RELATOR(A): MARIA ZILNAR COUTINHO LEAL 


Trata-se de AÇÃO DE COBRANÇA em que o autor é Policial Militar transferido para reserva remunerada em 10-03-2016. Ocorre que durante todo período trabalhado não gozou determinados períodos férias. Pleiteia a conversão das férias não gozadas em pecúnia e a condenação do requerido ao pagamento dos referidos valores.

Sobreveio sentença (ID 7146861) que indeferiu as preliminares arguidas pelo requerido, bem como a prejudicial de prescrição, e JULGOU PROCEDENTE a presente ação, para determinar que o Estado do Piauí pague ao Autor o valor de R$ 39.920,00 (trinta e nove mil, novecentos e vinte reais), dentro do limite do teto deste juizado quando do ajuizamento da ação, referente à conversão em pecúnia de 25 períodos de férias não gozadas, com os acréscimos de lei, do terço constitucional. Indeferiu o pedido de Justiça Gratuita, diante da ausência de documentação sobre os rendimentos da parte Autora (contracheques), ou seja, atualizada à época do ajuizamento da ação, restando inviável observar a sua condição de hipossuficiência, conforme o critério estabelecido na Resolução nº 026/2012 CSDP da Defensoria Pública do Estado do Piauí. Portanto, o Requerente não demonstra que recebe remuneração compatível com a margem de assistência judiciária gratuita fixada, o que não autoriza, dessa forma, nesse caso, o benefício da Justiça Gratuita.

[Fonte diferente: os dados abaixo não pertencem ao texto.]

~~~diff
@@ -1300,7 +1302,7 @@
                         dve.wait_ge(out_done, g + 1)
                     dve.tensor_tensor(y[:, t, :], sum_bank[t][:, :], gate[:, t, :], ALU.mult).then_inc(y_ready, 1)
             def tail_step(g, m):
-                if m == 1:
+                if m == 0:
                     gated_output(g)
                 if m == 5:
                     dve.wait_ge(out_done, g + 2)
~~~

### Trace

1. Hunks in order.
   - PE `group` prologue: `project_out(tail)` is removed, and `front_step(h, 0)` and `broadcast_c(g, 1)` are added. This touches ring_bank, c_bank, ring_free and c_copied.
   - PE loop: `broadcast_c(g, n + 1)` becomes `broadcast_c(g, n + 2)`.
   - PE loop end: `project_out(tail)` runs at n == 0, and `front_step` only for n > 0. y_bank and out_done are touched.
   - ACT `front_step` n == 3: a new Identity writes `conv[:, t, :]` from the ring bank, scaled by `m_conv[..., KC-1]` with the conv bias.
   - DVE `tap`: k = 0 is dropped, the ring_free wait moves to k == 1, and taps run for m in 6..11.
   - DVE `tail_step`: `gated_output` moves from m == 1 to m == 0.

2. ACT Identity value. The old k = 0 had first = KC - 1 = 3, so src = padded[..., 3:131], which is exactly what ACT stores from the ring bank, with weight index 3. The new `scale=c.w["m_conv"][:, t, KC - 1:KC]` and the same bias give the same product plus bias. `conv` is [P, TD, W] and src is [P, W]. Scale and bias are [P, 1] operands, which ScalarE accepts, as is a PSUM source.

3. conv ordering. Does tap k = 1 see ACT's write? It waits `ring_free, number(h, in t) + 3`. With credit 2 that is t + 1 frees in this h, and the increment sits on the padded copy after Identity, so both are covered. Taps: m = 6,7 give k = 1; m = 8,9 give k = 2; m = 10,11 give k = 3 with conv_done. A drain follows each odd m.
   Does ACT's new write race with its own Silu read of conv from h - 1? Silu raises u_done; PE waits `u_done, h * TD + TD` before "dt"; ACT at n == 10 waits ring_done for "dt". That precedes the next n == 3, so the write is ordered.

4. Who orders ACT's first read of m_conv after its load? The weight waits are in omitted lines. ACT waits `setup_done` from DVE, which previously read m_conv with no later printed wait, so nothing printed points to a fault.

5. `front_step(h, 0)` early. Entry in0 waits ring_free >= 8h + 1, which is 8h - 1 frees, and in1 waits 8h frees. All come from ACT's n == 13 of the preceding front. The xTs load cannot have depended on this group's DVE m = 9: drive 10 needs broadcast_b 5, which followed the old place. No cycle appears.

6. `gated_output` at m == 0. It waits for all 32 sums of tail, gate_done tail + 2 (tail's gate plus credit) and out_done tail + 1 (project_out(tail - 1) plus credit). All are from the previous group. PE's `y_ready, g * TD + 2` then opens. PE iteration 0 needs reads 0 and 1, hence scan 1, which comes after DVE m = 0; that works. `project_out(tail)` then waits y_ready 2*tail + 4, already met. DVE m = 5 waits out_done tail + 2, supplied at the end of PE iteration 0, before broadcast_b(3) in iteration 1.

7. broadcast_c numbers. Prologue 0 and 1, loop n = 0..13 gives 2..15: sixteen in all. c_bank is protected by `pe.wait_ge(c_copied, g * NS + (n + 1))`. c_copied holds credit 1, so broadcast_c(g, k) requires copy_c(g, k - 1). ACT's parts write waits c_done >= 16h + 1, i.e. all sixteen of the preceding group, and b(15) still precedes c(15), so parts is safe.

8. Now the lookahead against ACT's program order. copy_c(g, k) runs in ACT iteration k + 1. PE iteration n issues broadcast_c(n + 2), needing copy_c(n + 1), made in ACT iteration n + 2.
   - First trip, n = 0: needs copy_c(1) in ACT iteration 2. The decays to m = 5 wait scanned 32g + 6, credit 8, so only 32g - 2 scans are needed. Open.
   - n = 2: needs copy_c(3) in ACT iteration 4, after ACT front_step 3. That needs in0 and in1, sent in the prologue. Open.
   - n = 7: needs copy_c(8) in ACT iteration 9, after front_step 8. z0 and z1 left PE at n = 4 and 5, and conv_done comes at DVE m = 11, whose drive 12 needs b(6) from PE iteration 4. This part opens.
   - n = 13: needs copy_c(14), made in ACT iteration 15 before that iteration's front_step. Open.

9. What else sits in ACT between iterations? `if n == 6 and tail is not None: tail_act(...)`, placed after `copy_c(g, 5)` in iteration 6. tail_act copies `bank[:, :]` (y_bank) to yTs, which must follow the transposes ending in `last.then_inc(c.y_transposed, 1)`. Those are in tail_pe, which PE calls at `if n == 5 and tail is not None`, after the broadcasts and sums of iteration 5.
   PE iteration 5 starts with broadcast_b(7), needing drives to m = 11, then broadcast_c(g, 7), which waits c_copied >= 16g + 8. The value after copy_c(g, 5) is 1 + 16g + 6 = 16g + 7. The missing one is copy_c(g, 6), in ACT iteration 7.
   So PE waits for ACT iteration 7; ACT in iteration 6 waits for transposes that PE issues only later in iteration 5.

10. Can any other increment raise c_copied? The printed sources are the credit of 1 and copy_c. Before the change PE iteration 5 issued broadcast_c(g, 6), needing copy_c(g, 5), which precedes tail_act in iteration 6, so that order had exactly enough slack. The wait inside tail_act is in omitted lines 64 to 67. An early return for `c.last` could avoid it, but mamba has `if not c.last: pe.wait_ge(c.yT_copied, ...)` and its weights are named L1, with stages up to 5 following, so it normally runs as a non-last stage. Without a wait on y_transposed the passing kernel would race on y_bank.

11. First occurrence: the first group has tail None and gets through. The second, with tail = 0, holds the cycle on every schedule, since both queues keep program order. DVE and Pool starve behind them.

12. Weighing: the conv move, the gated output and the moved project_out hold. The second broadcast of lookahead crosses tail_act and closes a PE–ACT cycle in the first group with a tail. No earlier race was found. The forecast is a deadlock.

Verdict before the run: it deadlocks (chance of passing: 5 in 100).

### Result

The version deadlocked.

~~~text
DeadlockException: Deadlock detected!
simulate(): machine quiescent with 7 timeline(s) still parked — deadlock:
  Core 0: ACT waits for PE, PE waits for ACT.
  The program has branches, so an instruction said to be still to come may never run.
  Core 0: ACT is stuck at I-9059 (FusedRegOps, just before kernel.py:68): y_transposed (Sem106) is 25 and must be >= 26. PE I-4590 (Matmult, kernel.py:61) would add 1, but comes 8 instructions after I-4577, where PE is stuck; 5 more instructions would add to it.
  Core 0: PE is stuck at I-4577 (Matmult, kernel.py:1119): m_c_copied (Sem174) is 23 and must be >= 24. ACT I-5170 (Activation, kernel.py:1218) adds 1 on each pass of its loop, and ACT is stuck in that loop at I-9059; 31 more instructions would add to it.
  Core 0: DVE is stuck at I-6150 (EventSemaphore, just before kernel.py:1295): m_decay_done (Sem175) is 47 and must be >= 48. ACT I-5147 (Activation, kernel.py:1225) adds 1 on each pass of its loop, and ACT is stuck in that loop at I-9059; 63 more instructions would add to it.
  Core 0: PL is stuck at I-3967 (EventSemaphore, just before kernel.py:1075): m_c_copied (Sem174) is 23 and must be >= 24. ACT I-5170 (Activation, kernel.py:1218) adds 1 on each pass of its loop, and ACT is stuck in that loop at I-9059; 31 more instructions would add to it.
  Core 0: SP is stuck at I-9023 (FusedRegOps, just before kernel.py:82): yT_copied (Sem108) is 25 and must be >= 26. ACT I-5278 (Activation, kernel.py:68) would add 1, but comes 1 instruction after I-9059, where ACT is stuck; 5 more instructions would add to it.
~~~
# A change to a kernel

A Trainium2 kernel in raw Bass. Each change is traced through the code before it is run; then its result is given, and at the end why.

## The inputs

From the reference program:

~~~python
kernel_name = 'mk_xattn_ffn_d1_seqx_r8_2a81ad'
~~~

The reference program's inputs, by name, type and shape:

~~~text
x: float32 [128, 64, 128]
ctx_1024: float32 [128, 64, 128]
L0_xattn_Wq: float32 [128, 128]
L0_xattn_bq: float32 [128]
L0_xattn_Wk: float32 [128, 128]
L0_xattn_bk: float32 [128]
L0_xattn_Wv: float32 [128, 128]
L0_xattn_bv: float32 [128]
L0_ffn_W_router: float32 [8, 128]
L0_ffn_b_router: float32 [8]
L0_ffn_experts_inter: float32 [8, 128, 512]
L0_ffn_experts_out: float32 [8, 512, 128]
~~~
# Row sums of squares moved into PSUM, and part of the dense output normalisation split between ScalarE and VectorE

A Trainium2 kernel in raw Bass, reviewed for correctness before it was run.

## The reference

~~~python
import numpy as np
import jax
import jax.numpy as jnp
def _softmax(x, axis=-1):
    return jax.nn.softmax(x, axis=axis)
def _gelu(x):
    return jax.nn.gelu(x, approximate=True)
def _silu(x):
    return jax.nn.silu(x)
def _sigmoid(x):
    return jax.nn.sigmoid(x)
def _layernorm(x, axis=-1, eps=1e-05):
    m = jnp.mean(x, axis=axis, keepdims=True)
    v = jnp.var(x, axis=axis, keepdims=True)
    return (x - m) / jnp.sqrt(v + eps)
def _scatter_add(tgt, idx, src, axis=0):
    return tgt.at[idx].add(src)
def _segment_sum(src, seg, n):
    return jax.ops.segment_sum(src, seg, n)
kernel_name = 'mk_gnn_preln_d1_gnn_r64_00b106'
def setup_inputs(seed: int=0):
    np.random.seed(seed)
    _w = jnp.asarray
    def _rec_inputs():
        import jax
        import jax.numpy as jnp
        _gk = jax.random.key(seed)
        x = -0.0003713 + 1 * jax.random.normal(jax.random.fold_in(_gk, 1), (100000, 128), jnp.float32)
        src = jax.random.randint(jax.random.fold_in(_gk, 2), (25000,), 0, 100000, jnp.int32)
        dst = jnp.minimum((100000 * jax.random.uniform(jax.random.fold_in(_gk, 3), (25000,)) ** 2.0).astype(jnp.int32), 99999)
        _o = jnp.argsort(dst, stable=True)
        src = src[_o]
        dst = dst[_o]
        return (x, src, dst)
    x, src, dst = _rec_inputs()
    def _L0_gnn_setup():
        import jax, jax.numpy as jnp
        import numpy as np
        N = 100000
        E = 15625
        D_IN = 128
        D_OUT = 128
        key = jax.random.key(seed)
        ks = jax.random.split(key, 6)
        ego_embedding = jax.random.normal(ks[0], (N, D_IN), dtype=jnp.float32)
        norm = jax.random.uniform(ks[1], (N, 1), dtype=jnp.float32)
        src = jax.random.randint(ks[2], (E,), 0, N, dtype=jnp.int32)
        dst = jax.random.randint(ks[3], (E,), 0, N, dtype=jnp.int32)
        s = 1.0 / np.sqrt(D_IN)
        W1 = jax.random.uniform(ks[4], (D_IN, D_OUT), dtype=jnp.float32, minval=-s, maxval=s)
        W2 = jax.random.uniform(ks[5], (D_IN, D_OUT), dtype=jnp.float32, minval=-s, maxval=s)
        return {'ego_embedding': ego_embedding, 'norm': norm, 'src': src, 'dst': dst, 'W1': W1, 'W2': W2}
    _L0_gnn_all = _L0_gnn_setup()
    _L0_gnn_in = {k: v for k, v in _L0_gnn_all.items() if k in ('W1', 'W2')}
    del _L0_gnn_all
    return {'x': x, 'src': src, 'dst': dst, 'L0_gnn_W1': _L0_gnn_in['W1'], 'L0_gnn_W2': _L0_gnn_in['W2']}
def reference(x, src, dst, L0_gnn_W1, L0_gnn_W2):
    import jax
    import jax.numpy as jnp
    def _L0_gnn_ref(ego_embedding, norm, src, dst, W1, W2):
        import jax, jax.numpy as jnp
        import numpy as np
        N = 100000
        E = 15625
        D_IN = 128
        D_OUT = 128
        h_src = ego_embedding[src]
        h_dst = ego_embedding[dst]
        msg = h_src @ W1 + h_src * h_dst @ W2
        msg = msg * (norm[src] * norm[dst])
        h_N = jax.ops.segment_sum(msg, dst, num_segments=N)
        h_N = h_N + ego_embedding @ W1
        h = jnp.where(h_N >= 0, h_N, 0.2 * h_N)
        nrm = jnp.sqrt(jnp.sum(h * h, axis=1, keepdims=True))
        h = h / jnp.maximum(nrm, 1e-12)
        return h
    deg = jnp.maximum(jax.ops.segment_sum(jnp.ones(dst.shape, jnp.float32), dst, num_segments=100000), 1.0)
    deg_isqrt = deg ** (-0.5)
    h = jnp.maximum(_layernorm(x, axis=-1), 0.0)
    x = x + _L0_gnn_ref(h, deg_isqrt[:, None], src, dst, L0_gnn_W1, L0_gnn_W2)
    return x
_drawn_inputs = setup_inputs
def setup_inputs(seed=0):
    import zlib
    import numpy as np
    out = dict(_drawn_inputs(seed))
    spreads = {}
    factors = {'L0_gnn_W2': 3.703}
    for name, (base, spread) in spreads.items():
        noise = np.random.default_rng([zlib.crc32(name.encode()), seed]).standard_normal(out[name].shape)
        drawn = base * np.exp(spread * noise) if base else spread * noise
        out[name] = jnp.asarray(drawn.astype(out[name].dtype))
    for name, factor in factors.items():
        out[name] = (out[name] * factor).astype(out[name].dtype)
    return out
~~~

Em suas razões aduz o recorrente (ID 7146864): sumário fático; da carência de ação por falta de interesse de agir; ausência de liquidez no pedido; ilegitimidade passiva do ESTADO DO PIAUÍ; da prescrição; fundamentos jurídicos para a negativa do pedido; da vedação legal ao acúmulo de mais de dois períodos de férias; da incidência do imposto de renda sobre a verba correspondente ao pagamento da conversão em pecúnia das férias não gozadas pleiteadas; e por fim, requer a reforma da sentença de acordo com as razões despendidas.

Sem contrarrazões da parte recorrida.

É o relatório sucinto.



 


VOTO


 


Presentes os pressupostos de admissibilidade, conheço do recurso interposto.

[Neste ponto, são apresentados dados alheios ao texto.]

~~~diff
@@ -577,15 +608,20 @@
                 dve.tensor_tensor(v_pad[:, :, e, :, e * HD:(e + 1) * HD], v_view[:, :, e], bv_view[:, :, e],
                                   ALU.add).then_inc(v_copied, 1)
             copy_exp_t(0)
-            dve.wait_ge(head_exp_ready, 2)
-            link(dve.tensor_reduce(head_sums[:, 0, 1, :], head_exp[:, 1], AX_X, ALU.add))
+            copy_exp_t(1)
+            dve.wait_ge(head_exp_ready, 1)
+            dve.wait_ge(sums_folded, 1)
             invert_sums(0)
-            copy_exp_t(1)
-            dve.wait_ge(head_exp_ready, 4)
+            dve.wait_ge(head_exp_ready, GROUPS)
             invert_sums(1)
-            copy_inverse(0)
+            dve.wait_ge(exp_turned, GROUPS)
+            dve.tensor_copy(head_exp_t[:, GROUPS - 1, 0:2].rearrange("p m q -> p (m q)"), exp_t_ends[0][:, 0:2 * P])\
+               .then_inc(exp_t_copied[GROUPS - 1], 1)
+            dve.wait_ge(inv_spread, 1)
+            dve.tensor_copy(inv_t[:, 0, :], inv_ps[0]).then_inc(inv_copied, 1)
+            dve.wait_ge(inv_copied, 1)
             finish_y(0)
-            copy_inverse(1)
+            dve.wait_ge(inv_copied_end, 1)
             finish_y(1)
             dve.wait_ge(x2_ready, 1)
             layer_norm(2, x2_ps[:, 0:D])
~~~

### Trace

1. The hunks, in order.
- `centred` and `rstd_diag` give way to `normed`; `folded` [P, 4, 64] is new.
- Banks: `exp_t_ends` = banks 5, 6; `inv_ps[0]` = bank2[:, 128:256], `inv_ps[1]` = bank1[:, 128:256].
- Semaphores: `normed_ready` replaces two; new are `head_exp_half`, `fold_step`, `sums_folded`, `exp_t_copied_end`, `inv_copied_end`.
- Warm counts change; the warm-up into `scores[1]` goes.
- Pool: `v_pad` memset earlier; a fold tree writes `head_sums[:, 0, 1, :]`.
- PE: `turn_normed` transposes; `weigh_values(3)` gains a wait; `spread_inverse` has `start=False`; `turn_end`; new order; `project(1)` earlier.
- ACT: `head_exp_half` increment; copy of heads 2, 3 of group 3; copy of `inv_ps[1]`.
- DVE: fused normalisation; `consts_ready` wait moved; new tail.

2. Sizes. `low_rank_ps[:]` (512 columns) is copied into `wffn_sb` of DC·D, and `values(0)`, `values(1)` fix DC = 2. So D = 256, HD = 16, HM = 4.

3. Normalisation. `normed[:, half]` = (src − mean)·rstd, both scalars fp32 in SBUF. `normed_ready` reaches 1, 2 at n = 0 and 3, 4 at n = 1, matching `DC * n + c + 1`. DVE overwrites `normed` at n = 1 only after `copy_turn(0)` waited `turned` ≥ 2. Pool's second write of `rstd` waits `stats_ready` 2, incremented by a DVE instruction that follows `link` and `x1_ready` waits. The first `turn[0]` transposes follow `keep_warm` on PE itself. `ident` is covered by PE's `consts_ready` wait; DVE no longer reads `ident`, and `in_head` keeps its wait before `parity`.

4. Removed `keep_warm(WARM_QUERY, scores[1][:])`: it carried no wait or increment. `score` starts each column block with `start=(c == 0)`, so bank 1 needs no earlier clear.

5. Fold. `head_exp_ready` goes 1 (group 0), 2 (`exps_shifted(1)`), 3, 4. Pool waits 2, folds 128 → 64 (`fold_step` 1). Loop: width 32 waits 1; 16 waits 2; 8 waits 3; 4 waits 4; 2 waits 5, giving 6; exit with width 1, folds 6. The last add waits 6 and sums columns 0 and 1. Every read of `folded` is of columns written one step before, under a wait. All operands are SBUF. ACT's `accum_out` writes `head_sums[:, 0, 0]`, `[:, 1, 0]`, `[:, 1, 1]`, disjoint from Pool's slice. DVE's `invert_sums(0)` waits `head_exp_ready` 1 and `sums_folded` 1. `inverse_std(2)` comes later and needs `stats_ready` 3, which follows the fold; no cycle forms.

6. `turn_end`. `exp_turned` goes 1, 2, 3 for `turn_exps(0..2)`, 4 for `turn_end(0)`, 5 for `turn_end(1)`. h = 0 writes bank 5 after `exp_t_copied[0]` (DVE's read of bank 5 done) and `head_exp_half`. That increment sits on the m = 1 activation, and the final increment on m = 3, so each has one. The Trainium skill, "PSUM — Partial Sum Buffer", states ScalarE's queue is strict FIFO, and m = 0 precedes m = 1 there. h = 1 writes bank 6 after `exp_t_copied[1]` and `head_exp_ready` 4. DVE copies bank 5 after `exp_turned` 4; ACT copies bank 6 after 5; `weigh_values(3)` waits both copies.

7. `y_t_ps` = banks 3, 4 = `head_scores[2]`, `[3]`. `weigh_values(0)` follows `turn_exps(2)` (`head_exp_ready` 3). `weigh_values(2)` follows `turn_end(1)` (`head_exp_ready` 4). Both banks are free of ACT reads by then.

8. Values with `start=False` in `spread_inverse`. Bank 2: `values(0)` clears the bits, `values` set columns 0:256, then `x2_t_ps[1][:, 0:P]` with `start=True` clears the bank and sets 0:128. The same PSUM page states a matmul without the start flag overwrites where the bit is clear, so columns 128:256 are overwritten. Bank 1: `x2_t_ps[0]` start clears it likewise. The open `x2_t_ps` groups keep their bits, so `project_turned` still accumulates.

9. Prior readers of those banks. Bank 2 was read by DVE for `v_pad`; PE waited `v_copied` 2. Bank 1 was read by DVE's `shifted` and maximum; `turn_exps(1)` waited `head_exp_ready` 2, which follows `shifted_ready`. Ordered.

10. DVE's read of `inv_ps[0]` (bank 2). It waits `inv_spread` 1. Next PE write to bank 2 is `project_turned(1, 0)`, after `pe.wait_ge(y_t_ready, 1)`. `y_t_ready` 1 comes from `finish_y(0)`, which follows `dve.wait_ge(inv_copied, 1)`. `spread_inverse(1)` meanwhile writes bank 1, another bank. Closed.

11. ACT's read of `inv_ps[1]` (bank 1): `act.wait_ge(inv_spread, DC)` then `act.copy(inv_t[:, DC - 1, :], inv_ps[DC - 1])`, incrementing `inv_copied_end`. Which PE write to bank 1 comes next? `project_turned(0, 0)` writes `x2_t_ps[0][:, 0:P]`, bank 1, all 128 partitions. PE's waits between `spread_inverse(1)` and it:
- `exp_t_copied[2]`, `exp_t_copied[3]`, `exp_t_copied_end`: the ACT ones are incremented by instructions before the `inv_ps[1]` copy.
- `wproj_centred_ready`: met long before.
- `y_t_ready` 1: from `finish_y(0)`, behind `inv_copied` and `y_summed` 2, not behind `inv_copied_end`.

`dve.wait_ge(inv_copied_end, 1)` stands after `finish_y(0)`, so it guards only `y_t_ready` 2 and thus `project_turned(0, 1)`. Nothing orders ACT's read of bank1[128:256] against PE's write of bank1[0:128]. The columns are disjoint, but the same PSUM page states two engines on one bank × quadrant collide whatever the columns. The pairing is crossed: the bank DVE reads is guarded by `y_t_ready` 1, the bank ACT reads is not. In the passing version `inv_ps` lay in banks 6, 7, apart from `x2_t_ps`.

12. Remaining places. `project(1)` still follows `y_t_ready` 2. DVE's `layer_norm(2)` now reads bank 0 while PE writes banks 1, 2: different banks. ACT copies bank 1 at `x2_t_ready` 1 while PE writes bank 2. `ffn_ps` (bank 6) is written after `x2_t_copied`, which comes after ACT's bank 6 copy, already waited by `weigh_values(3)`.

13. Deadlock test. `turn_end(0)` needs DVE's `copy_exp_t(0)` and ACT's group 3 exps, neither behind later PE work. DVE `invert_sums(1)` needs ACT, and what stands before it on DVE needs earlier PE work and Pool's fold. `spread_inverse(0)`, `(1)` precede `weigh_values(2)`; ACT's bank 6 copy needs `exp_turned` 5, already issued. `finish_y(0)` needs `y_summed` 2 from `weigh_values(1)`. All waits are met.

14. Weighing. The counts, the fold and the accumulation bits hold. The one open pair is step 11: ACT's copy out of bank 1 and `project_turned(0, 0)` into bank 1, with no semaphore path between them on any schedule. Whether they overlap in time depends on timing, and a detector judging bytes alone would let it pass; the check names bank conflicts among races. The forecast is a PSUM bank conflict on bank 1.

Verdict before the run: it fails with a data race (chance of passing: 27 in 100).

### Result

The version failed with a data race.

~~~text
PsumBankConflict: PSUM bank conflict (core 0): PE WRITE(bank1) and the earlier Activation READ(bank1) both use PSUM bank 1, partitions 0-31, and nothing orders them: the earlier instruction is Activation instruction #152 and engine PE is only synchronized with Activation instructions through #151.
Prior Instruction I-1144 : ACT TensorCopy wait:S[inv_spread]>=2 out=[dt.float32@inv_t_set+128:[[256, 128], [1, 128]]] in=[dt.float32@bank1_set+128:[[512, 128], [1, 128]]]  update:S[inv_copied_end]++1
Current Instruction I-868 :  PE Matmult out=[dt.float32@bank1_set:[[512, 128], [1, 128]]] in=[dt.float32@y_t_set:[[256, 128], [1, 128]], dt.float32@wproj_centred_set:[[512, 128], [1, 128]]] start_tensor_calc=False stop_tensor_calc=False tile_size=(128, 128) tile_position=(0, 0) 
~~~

Primeiramente, quanto as preliminares arguidas pela parte recorrente, adoto os fundamentos da sentença para rejeitá-las.

Passo ao mérito.

É cabível a conversão em pecúnia de férias não gozadas, em razão do serviço público, sob pena de configuração do enriquecimento ilícito da Administração.

As férias remuneradas, acrescida pelo 1/3 de férias, é um direito social concedido a todos os trabalhadores pelo art. 7º, XVII e estendido aos servidores públicos pelo art. 39, §3º, todos da Constituição Federal.

Devidamente comprovado, pelo autor, os requisitos para a conversão em pecúnia das férias não gozadas faz jus ao recebimento dos valores pleiteados.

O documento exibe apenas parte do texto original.